Comment avez-vous fait la connaissance de Luc Besson?

Ça remonte à vingt-cinq ans. Besson m’a demandé de travailler sur «Le cinquième élément». Il avait écrit son scénario, mais il n’avait aucun visuel. Or on ne peut bâtir un film de ce genre sans avoir de dessins qui donnent une idée de l’ambiance souhaitée. On était dix dessinateurs, dont Moebius, alias Jean Giraud, à plancher sur des idées, à réagir… On illustrait des séquences du scénario en se disant qu’on les verrait bien comme ci ou comme ça! Besson choisissait après coup et nous faisait ses remarques par rapport aux possibilités de la mise en scène et aux angles de prises de vues.

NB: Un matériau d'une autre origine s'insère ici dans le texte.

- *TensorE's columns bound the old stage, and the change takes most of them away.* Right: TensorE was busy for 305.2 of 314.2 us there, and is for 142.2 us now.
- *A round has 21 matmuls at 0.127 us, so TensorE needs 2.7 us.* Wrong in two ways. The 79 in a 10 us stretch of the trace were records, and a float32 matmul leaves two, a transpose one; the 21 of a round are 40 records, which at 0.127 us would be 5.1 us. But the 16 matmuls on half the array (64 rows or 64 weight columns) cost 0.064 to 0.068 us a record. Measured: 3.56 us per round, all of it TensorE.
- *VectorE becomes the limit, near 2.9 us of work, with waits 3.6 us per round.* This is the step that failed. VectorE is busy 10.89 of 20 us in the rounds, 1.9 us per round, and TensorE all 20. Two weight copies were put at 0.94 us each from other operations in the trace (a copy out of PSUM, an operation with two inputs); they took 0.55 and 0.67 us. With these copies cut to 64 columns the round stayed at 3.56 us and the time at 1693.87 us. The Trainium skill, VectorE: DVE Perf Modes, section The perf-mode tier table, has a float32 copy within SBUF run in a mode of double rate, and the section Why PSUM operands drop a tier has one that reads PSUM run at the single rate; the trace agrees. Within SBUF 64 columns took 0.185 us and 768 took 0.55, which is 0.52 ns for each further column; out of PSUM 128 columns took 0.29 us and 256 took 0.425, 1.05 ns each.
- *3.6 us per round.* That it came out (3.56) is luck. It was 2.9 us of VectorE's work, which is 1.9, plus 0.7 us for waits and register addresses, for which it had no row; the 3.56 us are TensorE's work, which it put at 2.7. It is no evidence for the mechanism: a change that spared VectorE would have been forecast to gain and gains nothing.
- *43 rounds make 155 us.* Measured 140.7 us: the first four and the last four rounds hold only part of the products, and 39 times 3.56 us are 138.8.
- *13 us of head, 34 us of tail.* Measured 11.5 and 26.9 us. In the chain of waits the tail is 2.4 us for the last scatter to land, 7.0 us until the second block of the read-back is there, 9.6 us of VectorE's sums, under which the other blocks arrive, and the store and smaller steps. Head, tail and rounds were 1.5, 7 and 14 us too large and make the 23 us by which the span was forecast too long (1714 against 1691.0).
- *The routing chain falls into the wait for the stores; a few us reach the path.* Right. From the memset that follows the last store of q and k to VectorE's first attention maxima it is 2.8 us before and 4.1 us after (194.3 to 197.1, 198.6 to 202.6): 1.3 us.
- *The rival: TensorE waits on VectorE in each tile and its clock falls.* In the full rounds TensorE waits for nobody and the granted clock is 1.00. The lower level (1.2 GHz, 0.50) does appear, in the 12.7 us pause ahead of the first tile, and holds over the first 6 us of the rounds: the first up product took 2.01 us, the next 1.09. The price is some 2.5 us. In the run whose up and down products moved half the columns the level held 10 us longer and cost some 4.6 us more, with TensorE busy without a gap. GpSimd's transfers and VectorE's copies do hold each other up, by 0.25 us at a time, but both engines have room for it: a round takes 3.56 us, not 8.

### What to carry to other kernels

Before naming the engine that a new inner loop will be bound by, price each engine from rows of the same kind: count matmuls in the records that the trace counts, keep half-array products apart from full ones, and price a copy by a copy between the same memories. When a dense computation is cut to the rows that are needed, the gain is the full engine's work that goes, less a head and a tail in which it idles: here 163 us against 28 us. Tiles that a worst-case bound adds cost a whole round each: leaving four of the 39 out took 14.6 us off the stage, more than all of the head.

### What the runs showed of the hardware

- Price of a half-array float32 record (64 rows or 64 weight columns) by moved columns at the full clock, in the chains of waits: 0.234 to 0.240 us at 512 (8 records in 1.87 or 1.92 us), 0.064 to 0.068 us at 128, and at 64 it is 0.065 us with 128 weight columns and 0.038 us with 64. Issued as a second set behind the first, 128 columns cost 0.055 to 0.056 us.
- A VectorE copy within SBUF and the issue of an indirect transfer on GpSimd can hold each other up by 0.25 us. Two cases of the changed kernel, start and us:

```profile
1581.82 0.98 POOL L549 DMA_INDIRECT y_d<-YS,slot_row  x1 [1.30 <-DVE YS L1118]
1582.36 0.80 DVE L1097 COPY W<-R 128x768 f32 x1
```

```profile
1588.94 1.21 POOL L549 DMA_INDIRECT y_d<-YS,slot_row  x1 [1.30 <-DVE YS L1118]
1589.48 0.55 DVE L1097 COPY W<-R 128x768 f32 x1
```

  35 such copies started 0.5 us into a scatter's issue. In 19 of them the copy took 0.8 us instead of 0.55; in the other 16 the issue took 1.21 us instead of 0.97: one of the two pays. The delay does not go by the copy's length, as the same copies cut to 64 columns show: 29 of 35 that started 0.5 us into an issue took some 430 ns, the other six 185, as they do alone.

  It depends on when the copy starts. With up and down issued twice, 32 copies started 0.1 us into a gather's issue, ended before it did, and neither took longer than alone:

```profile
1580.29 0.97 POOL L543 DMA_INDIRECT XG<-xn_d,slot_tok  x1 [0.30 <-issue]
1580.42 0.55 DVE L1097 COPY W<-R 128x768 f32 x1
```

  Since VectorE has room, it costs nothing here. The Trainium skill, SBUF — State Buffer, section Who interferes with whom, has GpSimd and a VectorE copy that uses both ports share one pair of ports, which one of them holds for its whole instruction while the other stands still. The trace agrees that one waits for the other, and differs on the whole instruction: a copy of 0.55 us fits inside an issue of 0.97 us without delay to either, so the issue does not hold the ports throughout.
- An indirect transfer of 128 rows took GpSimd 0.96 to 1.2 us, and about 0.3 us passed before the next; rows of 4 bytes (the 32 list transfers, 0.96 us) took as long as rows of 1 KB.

Vous n’avez pas travaillé sur l’adaptation de «Valérian», pour quelle raison?

Un jour, mon éditeur m’apprend que Besson veut prendre une option sur les droits de «Valérian». Avec Christin, on s’est dit que s’il y avait bien un mec capable de faire ce film, c’était lui… Alors, on l’a laissé tout faire (rires). Pendant quatorze ans, Besson a renouvelé l’option, jusqu’au jour où il nous a donné vingt-quatre heures pour lire le scénario et lui dire ce qui nous convenait ou pas. On lui a fait quelques petites remarques… Plus tard, nous sommes allés quelquefois sur le tournage, où Besson nous a toujours bien accueillis, avec une tendresse quasi filiale.

Vous avez vu le film de Besson, avez-vous retrouvé un peu de votre univers?

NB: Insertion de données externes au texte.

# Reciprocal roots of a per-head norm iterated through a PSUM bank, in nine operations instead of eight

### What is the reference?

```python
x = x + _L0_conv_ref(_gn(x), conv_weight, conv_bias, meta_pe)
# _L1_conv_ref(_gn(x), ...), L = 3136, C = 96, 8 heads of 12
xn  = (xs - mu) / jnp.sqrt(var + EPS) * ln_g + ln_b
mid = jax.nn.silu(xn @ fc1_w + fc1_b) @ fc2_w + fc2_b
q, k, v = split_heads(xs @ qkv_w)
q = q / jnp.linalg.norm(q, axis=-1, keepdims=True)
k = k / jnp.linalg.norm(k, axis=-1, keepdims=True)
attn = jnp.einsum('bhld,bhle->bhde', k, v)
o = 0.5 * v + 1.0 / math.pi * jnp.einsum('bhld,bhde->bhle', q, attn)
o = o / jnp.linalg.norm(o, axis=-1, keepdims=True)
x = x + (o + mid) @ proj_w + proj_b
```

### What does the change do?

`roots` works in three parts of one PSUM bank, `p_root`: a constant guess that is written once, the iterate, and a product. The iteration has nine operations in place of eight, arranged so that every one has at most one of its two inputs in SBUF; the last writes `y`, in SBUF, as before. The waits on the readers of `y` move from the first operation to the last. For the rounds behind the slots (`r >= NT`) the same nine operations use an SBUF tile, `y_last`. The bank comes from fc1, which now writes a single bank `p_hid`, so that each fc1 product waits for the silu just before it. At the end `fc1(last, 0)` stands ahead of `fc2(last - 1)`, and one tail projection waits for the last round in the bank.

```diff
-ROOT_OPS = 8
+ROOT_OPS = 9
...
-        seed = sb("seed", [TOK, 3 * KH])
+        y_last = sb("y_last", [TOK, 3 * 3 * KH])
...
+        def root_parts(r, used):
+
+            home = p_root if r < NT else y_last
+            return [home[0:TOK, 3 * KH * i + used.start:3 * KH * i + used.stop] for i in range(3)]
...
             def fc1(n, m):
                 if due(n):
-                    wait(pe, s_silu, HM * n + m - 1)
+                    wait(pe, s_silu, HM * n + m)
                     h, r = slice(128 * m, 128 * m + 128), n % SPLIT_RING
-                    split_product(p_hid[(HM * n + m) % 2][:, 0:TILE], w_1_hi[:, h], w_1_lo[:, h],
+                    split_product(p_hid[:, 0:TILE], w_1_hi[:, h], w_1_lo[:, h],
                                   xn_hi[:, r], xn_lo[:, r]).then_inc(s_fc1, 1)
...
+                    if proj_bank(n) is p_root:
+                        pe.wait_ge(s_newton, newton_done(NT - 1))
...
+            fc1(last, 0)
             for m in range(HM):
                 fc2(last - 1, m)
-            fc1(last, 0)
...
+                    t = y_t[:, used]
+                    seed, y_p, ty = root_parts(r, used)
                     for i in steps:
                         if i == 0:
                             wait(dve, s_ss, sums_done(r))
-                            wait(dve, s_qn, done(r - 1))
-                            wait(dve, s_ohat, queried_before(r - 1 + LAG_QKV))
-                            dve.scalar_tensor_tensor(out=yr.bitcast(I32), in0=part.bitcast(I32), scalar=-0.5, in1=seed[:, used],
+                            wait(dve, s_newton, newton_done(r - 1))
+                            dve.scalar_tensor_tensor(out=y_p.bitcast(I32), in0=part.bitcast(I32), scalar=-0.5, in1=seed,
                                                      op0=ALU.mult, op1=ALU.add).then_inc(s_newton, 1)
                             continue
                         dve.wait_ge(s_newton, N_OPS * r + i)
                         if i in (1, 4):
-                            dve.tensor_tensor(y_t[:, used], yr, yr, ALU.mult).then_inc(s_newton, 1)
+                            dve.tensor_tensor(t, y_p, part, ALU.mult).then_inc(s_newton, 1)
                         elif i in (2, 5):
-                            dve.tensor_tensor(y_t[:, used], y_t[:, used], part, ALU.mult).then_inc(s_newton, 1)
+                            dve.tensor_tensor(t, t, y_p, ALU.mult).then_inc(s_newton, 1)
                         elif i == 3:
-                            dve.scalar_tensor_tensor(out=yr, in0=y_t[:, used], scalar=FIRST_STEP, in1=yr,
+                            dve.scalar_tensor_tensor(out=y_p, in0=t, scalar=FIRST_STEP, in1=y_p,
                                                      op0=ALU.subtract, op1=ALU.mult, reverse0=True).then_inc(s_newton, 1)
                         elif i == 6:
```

Pas un peu, beaucoup! Son adaptation, qui raconte l’histoire à sa manière, avec une totale liberté, est très proche de notre BD, mais sans que ça soit une imitation scolaire. Il a restructuré le récit selon de nouvelles idées qui sont souvent excellentes. Je pense que le film a vraiment un ton, je ne dirais pas franchouillard, mais décalé. Je crois qu’il arrive au bon moment… Y en a marre des moulinettes Marvel et compagnie, où on sait dès le départ qui est bon, qui est méchant et qui va gagner! Dans «Valérian», les Terriens n’ont pas le beau rôle et j’attends de voir ce que le public américain va en penser. Ça promet d’être intéressant.

INFO +

«Valérian et la cité des mille planètes», Neuchâtel, Arcades; La Chaux-de-Fonds, Plaza. Avec Carla Delevingne, Dane DeHan, Clive Owen, Rihanna, Alain Chabat…

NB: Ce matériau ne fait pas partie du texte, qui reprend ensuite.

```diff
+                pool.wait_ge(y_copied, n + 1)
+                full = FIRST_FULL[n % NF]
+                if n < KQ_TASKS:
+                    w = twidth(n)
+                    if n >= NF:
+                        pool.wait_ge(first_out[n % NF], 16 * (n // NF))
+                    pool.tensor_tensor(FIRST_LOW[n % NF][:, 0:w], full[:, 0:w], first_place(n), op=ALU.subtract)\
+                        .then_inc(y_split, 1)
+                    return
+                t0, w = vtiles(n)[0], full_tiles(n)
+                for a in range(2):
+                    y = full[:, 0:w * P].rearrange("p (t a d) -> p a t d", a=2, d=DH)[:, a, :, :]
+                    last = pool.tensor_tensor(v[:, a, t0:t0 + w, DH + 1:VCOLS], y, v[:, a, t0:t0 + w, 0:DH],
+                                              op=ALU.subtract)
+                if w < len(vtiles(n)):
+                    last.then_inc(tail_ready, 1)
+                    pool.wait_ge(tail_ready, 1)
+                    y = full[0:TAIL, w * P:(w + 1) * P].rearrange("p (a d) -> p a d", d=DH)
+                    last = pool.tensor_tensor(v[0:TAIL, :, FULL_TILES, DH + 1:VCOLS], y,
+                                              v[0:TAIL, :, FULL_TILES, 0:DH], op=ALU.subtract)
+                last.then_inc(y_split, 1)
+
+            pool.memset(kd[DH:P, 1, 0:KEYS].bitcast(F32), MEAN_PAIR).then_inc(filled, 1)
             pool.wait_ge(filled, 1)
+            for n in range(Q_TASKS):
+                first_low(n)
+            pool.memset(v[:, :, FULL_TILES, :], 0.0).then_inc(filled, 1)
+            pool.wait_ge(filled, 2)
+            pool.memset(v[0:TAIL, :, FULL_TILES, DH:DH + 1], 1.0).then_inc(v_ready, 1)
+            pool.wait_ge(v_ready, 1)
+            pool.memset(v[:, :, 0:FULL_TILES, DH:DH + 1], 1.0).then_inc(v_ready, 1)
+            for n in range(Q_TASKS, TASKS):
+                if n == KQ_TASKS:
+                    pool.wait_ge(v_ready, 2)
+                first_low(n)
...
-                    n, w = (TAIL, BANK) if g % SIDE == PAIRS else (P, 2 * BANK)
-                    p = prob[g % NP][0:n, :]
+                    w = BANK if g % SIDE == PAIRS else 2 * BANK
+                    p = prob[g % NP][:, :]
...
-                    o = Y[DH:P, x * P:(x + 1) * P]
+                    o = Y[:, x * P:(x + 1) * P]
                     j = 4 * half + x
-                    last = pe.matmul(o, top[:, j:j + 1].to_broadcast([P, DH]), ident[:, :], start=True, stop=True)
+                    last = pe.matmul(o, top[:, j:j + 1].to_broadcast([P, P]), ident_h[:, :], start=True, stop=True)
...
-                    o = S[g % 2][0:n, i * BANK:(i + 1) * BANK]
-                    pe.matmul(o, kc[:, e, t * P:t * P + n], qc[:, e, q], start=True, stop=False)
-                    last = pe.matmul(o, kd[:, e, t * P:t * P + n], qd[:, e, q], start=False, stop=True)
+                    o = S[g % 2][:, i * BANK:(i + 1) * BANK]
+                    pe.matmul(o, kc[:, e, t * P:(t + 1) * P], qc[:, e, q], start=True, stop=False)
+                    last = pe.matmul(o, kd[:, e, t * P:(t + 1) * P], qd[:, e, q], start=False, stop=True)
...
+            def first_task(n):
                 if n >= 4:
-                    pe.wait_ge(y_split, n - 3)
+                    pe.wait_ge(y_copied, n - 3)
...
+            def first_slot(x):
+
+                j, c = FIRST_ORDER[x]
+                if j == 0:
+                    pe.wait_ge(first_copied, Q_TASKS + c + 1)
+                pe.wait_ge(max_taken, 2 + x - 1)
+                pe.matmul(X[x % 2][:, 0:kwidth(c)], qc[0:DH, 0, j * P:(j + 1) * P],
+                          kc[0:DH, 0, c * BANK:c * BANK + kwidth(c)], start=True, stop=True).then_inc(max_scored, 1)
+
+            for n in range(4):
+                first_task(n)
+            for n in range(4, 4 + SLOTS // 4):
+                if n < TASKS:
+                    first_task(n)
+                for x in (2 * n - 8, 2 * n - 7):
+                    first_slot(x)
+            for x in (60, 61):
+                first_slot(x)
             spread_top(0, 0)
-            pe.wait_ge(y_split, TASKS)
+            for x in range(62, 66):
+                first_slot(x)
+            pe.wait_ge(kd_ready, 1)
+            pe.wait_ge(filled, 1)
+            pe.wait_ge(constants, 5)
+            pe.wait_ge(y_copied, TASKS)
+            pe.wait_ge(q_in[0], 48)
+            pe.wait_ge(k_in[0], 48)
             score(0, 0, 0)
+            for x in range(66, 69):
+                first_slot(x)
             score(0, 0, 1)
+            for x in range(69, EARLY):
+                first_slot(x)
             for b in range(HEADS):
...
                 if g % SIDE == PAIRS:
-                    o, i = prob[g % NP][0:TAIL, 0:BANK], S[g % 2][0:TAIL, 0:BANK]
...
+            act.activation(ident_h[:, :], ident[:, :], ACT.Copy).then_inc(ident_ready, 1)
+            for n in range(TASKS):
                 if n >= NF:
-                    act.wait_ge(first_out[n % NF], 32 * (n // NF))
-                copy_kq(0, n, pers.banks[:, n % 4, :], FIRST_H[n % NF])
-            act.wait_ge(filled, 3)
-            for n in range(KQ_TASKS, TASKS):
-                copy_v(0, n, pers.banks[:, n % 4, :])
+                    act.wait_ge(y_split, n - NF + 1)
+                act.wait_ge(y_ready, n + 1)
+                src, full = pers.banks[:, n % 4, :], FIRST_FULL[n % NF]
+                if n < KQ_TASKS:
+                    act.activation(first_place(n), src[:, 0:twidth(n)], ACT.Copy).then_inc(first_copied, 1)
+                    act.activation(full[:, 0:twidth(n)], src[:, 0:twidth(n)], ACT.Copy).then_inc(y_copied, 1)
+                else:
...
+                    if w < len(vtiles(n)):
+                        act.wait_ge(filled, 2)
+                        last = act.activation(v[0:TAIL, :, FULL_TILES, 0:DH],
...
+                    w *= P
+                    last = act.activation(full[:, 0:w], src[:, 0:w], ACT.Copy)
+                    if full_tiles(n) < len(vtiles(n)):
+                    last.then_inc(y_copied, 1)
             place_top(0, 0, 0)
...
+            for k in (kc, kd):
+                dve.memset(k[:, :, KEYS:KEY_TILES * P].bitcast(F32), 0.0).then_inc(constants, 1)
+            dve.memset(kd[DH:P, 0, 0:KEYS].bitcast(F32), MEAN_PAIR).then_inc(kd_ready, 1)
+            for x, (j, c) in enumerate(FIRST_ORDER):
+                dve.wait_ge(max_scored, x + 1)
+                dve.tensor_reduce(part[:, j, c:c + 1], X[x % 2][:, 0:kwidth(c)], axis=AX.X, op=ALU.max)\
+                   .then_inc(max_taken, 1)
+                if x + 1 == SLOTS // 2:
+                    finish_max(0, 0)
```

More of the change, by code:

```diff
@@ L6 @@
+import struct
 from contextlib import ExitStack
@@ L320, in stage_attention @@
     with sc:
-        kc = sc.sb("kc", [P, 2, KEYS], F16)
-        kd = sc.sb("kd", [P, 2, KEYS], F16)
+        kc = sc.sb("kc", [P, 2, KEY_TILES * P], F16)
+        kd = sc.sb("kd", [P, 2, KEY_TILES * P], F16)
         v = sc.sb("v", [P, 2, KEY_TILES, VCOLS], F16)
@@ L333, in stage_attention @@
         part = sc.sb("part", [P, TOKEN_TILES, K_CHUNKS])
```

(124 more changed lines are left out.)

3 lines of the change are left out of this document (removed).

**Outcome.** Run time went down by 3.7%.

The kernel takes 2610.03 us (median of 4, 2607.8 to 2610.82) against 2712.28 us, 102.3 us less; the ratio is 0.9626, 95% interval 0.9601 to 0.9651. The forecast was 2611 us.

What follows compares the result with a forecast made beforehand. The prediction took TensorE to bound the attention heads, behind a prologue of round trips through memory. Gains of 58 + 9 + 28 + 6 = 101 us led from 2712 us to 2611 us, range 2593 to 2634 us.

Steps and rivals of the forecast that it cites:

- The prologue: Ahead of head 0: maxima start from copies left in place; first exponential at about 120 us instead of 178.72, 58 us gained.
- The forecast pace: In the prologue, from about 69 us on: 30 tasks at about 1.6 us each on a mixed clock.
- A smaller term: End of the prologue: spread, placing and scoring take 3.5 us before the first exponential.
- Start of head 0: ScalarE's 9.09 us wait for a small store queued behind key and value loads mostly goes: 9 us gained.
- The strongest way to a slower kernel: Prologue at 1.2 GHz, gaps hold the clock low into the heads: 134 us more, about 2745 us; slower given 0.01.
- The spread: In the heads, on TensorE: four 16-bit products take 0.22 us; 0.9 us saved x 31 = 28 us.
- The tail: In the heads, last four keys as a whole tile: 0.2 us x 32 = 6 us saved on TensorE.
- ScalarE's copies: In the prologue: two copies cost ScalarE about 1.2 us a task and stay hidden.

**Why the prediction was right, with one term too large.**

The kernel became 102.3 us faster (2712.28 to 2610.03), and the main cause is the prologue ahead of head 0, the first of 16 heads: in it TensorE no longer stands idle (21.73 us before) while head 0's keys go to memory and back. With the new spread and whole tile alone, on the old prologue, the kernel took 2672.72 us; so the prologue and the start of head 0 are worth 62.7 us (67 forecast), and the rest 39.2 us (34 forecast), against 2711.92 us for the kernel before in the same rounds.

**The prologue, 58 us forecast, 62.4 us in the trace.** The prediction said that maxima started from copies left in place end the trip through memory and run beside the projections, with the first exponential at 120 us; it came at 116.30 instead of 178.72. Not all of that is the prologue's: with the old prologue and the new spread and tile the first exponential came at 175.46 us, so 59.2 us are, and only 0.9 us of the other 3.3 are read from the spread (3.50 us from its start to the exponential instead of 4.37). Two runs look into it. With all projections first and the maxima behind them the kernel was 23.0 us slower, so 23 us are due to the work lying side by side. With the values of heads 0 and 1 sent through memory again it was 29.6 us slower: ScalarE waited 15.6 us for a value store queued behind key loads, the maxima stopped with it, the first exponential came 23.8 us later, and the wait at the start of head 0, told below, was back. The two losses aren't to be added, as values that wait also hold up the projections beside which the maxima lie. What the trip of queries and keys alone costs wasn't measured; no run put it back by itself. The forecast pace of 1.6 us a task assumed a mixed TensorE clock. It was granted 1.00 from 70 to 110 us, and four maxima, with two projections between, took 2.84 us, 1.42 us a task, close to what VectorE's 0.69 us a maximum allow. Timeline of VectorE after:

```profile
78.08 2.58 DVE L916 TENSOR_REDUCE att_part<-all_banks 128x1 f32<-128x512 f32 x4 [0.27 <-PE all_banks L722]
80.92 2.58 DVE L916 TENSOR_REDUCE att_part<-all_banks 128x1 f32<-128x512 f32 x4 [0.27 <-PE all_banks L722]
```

Une adaptation qui tient la route

L’on ne donnera pas tort à Jean-Claude Mézières! L’adaptation cinématographique des aventures de Valérian et Laureline par Luc Besson est plutôt réussie, à l’exemple de la séquence d’ouverture qui retrace le développement de la mégapole Alpha, gigantesque agglomérat de civilisations initié, à l’origine, par l’arrimage des navettes Apollo et Soyouz.

Optant pour une légèreté de ton qui le situe à des années-lumière des raideurs manichéennes de la galaxie Marvel, le réalisateur de «Lucy» restitue de façon convaincante l’univers foisonnant de diversité sorti des imaginaires un brin libertaires de Christin et Mézières.

Avec une jubilation perceptible, Besson complète leur bestiaire déjà haut en couleur en ajoutant aux Shingouz, Groubos et autre transmuteur grognon, quelques créatures de son cru, dont une sublime glamopode qui s’approprie l’enveloppe corporelle sinueuse de Rihanna…

Bref, le «Valérian» de Besson l’emporte haut la main sur les dernières et sinistres moutures de «Star Wars»… Las, il semble que le public américain ne partage pas notre engouement. Sorti aux Etats-Unis il y a une semaine, le film a connu un démarrage mitigé!